Whether the U.S. government wins that bet will go a long way toward determining the future balance of global economic and technological power. Understanding the different sides of that bet requires looking at the different layers of restrictions and the knock-on effects they’re likely to have around the world.
How We Got Here
For more than four years, the U.S. government has experimented with and iterated on new restrictions for China on semiconductors. These policies have plugged holes in existing regulations, expanded the scope of companies covered, and—perhaps most importantly—deepened how many layers into the supply chain restrictions go.
The first layer involved the direct sale of American-fabricated semiconductors to specific Chinese companies, initially ZTE and then Huawei. This happened when each of the firms was added to the Commerce Department’s Entity List, which bans companies from buying controlled U.S. exports without a license. (ZTE was later removed.) But that move proved ineffective at cutting off Huawei’s access to the advanced semiconductors used in 5G equipment, because the company could still purchase advanced logic chips from foreign fabrication facilities, known as fabs, in Taiwan or South Korea.
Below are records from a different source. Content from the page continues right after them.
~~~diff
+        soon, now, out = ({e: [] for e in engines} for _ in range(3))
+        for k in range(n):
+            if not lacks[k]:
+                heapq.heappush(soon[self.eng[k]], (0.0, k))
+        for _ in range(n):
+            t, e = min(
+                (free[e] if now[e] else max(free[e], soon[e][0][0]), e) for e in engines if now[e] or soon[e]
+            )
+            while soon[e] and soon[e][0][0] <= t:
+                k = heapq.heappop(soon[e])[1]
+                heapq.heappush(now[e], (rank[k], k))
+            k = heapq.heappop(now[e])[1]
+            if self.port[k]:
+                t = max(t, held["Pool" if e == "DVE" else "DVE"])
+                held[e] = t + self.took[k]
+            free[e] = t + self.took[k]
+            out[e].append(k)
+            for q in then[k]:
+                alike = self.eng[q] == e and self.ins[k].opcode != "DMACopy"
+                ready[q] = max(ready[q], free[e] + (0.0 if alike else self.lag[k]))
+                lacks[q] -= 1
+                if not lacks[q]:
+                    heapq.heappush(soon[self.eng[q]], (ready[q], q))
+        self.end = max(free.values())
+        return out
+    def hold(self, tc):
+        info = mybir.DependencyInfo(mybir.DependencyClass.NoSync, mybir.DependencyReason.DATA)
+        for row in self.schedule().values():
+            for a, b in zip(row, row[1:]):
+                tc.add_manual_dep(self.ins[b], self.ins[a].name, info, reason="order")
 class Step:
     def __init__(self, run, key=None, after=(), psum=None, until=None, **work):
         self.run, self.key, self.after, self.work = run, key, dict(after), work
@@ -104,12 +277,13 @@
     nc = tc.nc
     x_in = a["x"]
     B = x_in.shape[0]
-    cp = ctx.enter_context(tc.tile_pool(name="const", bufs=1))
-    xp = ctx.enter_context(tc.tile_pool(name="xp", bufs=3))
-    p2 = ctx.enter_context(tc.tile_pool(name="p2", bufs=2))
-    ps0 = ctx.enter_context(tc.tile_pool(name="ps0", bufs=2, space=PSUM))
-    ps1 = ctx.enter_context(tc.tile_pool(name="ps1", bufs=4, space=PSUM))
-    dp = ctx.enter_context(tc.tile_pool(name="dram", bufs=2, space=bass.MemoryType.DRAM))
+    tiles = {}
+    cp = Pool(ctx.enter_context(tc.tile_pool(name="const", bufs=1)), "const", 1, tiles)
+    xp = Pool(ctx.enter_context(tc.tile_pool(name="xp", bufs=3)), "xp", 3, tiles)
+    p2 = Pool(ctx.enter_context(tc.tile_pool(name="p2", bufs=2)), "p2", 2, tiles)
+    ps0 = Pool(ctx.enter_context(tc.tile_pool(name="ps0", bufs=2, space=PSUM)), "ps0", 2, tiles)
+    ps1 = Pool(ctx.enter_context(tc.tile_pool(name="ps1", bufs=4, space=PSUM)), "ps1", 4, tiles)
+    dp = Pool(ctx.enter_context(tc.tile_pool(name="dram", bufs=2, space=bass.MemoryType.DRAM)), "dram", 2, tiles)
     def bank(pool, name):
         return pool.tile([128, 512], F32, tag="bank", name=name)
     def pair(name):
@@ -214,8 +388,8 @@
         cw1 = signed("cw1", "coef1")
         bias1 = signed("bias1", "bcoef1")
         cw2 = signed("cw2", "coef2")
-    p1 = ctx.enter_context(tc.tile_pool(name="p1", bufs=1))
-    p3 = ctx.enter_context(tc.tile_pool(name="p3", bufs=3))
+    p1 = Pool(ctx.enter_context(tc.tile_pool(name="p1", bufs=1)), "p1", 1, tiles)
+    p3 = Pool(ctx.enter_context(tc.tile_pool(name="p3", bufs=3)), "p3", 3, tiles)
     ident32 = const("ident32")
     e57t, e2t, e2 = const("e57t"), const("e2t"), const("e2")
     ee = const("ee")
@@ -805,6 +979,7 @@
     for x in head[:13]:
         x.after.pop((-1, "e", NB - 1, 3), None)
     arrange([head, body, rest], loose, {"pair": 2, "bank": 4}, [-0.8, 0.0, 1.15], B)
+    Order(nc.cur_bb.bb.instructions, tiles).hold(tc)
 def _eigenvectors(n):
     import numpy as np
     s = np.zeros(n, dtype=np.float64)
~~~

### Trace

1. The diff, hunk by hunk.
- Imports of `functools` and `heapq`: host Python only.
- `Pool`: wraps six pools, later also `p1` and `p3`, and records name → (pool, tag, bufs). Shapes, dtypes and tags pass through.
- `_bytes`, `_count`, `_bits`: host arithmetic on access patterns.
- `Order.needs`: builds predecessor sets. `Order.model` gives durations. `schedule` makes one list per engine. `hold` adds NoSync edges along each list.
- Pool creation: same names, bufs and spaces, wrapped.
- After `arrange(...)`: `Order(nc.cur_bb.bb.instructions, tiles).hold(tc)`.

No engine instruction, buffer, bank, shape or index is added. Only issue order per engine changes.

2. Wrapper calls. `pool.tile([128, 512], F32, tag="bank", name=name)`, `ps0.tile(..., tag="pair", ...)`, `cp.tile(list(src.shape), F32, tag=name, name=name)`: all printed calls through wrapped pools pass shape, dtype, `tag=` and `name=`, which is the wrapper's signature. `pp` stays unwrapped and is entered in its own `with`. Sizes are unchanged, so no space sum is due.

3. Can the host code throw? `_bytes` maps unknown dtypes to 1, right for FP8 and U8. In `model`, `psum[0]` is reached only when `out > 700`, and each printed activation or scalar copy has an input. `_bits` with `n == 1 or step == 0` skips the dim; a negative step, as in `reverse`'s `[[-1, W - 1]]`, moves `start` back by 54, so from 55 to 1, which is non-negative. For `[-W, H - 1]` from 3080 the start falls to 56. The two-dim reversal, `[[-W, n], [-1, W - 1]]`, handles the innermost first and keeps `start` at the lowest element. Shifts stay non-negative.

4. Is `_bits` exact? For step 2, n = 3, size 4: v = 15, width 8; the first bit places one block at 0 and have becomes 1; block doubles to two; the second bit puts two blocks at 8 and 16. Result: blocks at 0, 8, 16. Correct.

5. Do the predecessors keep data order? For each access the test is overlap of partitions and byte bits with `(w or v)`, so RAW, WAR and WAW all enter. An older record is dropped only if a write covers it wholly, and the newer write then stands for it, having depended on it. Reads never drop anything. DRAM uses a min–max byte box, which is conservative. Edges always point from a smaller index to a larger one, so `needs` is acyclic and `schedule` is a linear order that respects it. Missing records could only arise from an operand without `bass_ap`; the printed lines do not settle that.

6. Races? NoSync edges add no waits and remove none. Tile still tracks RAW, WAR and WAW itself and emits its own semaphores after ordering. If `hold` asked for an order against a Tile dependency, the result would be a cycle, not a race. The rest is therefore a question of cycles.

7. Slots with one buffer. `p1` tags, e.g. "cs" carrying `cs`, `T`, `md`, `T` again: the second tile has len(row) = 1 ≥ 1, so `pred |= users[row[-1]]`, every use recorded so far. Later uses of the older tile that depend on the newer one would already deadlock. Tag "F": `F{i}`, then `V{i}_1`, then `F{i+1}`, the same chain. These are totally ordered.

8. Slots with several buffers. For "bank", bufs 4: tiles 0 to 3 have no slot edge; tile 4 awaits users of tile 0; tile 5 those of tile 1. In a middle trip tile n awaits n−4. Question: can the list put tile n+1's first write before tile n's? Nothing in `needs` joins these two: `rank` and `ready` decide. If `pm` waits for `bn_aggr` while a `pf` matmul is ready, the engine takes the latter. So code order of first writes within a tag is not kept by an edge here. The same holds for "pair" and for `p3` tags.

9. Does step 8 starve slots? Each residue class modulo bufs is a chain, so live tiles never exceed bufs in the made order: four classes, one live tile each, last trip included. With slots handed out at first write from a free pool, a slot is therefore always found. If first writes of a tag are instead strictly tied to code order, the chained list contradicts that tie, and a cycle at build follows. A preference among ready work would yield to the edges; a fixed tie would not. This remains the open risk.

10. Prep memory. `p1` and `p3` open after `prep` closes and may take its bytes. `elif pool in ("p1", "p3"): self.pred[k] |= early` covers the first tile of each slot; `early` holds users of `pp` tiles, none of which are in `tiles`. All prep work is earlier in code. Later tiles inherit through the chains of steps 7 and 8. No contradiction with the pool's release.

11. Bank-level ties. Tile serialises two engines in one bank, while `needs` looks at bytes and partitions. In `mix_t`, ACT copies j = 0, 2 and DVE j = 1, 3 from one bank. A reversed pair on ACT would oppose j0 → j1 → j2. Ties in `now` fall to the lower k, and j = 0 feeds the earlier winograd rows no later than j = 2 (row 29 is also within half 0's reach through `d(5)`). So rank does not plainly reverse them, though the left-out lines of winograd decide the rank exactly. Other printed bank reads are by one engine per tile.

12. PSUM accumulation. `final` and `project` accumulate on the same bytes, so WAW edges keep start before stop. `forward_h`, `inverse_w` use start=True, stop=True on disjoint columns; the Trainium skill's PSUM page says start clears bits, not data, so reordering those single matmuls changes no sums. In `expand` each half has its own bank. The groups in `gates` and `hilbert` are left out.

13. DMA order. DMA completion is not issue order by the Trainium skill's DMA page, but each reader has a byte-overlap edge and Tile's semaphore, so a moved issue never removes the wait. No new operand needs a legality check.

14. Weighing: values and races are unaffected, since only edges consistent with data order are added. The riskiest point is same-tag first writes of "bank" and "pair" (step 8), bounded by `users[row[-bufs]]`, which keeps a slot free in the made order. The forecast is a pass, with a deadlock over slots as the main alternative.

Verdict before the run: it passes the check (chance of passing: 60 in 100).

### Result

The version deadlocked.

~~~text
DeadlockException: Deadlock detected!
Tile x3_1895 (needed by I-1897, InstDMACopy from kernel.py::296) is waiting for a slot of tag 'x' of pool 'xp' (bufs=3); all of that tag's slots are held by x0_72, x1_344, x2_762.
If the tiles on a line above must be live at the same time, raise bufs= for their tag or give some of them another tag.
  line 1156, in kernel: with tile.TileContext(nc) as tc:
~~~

American firms were also sometimes granted licenses to sell low-end chips to Huawei.
To plug some of these holes, controls on Huawei were then expanded to include a new Entity List Foreign Direct Product Rule (FDPR), which requires companies that use controlled U.S. technology in their production processes to comply with U.S. export restrictions. In this case, the change meant that any company in the world that uses U.S. technology to fabricate chips must apply for a license in order to sell to Huawei. Almost every part of the global semiconductor supply chain has significant U.S. inputs, so FDPR effectively allowed the U.S. government to force the rest of the world to comply with its own export controls on Huawei. Over the following years, the U.S. government added many more Chinese institutions to the Entity List, including many with ties to military or surveillance activities, though it did not apply the expanded FDPR to all of them.
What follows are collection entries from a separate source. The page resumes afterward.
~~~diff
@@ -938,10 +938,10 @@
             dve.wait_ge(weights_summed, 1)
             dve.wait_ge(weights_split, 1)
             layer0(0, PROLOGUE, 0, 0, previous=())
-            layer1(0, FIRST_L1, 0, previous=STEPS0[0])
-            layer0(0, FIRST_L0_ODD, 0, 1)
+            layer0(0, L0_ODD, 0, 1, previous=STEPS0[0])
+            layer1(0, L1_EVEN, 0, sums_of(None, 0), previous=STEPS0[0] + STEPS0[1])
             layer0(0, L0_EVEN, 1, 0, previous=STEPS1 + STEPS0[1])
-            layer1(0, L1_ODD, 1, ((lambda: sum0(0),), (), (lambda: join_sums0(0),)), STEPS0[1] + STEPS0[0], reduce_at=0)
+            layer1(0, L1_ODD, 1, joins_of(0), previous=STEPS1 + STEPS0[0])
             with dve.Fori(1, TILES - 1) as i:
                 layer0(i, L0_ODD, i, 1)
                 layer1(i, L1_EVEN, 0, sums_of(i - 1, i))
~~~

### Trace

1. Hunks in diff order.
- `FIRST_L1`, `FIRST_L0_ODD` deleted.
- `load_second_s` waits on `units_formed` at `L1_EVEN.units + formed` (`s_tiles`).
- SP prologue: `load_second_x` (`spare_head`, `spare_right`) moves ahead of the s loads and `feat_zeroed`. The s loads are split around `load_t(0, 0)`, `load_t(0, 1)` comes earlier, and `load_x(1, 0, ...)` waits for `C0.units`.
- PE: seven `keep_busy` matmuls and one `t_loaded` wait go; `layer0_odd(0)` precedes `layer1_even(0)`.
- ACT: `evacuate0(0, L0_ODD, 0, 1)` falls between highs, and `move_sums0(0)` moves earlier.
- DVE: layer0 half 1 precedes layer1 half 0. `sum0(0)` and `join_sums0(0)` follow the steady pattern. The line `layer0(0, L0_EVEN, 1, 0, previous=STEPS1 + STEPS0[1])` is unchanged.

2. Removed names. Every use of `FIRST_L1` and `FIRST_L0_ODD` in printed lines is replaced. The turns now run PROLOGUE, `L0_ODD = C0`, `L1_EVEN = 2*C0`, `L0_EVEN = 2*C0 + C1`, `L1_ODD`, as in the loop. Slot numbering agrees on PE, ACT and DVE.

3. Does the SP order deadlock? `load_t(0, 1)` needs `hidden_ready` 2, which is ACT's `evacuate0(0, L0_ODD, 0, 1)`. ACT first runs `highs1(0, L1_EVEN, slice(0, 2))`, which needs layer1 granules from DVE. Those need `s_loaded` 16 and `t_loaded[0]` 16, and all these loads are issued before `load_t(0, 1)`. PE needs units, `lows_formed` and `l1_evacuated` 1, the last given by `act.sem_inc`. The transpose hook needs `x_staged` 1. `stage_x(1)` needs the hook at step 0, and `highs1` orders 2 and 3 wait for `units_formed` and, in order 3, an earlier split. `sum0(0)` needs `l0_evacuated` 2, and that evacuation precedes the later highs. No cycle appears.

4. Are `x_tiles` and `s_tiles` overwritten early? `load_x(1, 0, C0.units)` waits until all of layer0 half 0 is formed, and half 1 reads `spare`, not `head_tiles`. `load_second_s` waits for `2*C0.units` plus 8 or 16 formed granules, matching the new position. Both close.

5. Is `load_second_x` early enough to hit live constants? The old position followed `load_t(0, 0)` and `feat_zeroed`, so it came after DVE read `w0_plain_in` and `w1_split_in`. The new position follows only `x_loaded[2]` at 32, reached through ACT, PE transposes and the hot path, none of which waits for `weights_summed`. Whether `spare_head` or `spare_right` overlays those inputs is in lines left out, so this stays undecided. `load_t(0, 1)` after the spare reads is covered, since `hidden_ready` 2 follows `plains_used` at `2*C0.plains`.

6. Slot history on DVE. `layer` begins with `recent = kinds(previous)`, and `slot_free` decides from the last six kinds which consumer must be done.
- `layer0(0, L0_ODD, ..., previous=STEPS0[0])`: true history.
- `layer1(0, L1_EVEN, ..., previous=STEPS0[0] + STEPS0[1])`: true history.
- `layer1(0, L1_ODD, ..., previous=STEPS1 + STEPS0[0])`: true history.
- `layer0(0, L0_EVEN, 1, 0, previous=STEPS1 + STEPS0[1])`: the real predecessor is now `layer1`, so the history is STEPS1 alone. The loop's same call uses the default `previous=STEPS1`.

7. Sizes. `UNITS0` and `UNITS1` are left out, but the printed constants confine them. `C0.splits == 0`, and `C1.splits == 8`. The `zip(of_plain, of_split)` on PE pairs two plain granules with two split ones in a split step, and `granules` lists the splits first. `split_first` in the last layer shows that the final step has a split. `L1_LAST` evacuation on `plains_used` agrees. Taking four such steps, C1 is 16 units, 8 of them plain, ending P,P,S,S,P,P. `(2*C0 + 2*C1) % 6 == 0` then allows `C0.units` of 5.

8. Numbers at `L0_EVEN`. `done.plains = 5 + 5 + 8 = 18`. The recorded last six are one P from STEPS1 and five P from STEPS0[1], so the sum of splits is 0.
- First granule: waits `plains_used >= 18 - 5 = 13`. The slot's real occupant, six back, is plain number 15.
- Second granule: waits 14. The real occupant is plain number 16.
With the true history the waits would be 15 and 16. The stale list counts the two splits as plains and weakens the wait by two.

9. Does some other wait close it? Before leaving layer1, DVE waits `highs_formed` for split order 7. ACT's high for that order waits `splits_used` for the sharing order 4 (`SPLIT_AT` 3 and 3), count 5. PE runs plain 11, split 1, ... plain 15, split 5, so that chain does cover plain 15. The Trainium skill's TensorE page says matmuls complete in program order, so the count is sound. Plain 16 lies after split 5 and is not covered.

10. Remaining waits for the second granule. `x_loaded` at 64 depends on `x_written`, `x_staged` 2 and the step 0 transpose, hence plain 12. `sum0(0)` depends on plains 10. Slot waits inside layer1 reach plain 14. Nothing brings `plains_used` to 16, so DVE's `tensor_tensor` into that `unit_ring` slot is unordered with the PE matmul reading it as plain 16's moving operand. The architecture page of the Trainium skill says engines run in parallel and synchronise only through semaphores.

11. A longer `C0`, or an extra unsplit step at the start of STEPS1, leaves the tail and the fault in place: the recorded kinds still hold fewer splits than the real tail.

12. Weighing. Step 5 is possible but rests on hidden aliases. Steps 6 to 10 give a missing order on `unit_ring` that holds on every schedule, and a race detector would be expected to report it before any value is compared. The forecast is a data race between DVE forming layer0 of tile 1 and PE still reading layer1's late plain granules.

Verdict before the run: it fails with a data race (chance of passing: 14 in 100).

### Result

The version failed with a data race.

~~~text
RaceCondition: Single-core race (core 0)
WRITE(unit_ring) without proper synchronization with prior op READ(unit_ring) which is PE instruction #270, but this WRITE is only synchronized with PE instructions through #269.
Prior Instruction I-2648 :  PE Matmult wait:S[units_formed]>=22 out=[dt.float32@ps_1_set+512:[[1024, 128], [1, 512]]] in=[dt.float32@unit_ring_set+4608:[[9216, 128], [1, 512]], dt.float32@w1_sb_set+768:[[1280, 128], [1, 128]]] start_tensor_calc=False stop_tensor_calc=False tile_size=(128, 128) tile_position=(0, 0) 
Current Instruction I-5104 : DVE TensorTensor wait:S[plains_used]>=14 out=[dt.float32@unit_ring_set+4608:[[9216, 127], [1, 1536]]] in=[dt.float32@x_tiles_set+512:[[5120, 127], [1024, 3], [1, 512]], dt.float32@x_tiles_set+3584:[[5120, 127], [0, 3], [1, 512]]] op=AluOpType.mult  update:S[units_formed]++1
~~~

These restrictions dealt a heavy blow to Huawei and lesser blows to the other companies targeted, but the rules only remained meaningful so long as China was unable to fabricate its own cutting-edge chips. In order to maintain that status quo, the United States had to slow down China’s efforts to indigenize semiconductor fabrication capabilities.
To do that, the U.S. government dealt with the second layer of the supply chain: semiconductor manufacturing equipment (SME), the highly specialized tools that fabs use to make chips. In a key early moment in 2018, the U.S. government successfully lobbied the Dutch government to not grant the necessary licenses for Dutch firm ASML to sell its most advanced equipment to Chinese fabs. Over the following years, Washington placed China’s leading fab on the Entity List, further restricting its access to crucial SME. Restrictions on SME proved particularly durable because these are often extremely specialized tools, requiring years or even decades of development. They are also produced by just a handful of firms in countries that are all U.S. allies, meaning coordination with allies can prove particularly potent.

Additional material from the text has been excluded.